Bar owners warned against hosting minors

City of Kigali Mayor, Fidèle Ndayisaba, yesterday cautioned bar owners against selling alcohol to under age children following another police swoop on Friday night in which about thirty teenagers were rounded up from bars.
Kigali City Mayor Fidèle Ndayisaba talking to the teens at police Kacyiru. (Timothy Kisambira)
Kigali City Mayor Fidèle Ndayisaba talking to the teens at police Kacyiru. (Timothy Kisambira)

City of Kigali Mayor, Fidèle Ndayisaba, yesterday cautioned bar owners against selling alcohol to under age children following another police swoop on Friday night in which about thirty teenagers were rounded up from bars.

Police say the teenagers were got from different bars around city suburbs, allegedly enjoying alcoholic beverages, an act that is against a December 2011 directive that stops minors, below 18 years of age from entering bars or consuming alcohol.

Many of them had no identity cards at the time of arrest while others were clearly no older than 15. One minor, who claimed to be aged 18, blames the manager at a bar in Remera where she was grabbed from, for allowing her inside the premises.

“We understand that bar owners are in business but we want you to render responsible services and protect minors by refusing them entry,” said Ndayisaba.

The minors were assembled before their parents at the Police headquarters in Kacyiru on Saturday morning. They looked haggard and some clearly hungry as most of them had been arrested between 2-4am and had spent the night under police detention.

But some told The New Times that they had been picked up by police as early as 9pm on Friday night, reportedly attending ‘end of holiday’ parties or ‘meeting friends’. These were made to apologise to their parents and pledged to reform. Under the law, they can’t be charged or detained for they are minors.

One of those arrested is 14-year old girl who had left home with her brother only to meet her friends who convinced her to go to a pool party at Aloha Club in Kibagabaga, a popular hangout for young people.

The brother took off but the sister wasn’t fast enough. Her mother joined others to pick up their kids at the police but she looked worried.  Sunday Times later learnt that the girl was supposed to fly back to the UK where she’s a student.

Meanwhile, the Aloha bar manager was brought in along with his young clients; the only difference, his hands were in handcuffs and will now be facing several charges including selling alcohol to minors.

He claimed the children picked from his bar were not drinking but had come to swim and dance with friends and at the time of the police raid, the management had stopped the music trying to push out the kids as it was late, past 9pm.

“My place runs a bar, restaurant and swimming pool, these guys had come at the pool to swim, they always do, we know the regulations and follow them, we don’t sell beer to minors,” he lamented as four other young bar managers looked on, hands under cuffs. They looked worried.

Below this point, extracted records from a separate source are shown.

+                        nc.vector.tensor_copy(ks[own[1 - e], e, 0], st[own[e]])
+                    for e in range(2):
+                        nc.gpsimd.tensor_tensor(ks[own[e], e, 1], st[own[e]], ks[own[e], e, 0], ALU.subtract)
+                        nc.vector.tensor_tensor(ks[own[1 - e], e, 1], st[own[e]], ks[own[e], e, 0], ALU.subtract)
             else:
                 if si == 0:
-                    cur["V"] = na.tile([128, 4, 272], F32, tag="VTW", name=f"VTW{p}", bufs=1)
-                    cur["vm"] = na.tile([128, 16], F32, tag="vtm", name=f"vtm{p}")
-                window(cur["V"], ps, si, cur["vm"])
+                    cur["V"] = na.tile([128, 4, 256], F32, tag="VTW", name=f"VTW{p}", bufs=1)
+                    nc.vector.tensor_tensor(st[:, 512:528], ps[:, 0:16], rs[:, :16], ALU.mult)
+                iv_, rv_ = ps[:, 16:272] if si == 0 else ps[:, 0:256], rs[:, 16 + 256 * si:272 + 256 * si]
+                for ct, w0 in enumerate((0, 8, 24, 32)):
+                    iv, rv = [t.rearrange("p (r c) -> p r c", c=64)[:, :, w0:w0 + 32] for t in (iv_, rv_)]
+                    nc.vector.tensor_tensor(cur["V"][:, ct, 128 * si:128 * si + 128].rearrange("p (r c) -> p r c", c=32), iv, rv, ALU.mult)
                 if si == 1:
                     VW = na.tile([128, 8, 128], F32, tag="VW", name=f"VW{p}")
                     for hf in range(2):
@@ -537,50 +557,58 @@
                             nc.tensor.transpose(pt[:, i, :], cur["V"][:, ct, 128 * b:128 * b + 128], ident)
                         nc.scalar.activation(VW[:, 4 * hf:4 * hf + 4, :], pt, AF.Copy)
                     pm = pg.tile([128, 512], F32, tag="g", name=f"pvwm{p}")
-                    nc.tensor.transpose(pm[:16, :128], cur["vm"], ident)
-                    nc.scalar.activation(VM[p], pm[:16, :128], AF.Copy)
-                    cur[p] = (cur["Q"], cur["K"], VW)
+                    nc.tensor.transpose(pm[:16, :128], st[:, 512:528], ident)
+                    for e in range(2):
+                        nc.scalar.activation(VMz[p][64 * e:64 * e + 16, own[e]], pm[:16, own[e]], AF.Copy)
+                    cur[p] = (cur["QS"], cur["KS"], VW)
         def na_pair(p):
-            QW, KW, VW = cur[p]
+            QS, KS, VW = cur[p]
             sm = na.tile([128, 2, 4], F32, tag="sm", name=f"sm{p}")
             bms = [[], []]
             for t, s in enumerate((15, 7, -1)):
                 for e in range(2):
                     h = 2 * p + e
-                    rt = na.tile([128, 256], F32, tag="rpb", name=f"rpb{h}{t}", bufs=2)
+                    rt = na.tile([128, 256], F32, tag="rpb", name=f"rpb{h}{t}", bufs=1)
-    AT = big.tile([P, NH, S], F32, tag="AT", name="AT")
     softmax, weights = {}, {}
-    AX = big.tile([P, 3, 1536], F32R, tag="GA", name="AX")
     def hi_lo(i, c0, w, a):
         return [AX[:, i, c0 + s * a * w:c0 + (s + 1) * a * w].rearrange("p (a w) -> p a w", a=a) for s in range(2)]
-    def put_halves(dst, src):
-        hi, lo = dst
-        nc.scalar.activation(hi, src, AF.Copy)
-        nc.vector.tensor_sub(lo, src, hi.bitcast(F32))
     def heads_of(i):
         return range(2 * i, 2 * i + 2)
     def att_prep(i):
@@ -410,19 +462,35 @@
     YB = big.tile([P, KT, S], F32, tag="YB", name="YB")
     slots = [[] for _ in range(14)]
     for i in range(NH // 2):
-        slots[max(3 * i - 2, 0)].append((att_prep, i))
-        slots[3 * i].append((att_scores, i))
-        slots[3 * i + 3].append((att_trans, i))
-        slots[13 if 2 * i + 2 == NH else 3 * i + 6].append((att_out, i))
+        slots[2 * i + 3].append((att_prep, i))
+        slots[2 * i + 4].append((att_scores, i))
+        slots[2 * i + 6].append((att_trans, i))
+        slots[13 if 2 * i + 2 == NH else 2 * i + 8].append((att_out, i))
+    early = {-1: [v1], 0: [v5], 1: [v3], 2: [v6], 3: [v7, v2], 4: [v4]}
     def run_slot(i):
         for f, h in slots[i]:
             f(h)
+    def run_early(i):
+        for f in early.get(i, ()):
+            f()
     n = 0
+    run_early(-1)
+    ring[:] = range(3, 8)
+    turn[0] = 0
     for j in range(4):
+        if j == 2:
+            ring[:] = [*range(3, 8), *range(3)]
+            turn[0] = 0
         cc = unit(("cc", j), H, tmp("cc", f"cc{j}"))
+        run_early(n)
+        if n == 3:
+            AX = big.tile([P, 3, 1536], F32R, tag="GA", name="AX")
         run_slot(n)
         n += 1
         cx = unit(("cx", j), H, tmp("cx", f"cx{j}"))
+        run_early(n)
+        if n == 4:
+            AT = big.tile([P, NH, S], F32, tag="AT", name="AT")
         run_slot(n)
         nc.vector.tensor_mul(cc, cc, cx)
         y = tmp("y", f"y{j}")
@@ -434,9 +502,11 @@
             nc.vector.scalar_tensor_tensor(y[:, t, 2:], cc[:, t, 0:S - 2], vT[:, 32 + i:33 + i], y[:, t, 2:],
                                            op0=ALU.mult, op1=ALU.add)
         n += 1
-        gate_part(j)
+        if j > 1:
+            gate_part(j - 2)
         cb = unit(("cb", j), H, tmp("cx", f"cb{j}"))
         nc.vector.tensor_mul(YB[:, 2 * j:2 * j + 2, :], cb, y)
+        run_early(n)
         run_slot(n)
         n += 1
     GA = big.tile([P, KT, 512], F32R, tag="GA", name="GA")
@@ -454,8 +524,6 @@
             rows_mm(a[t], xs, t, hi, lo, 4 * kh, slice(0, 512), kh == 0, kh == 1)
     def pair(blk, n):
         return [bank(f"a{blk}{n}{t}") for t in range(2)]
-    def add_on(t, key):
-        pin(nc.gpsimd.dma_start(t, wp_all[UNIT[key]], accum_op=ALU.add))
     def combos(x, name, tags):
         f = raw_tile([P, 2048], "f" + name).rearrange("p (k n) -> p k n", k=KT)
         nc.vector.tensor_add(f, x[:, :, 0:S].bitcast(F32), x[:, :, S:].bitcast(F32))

But Emmanuel Gasana, the Inspector General of Police also sounded worried when he opened up to address the teenagers and their parents.

“At this rate, we are risking having a wasted generation and it should be the responsibility of everyone, including bar managers, to guide these children to do the right thing,” the Police chief said.

Friday’s swoop follows last Saturday’s closure of a prominent Shisha pub in Kimihurura, Lebanese Restaurant, after Police found minors smoking away at the premises in the wee hours of the morning.

The bar managers say they had done what they could and now want the police to shift the blame to parents who fund and allow their kids the freedom to hangout.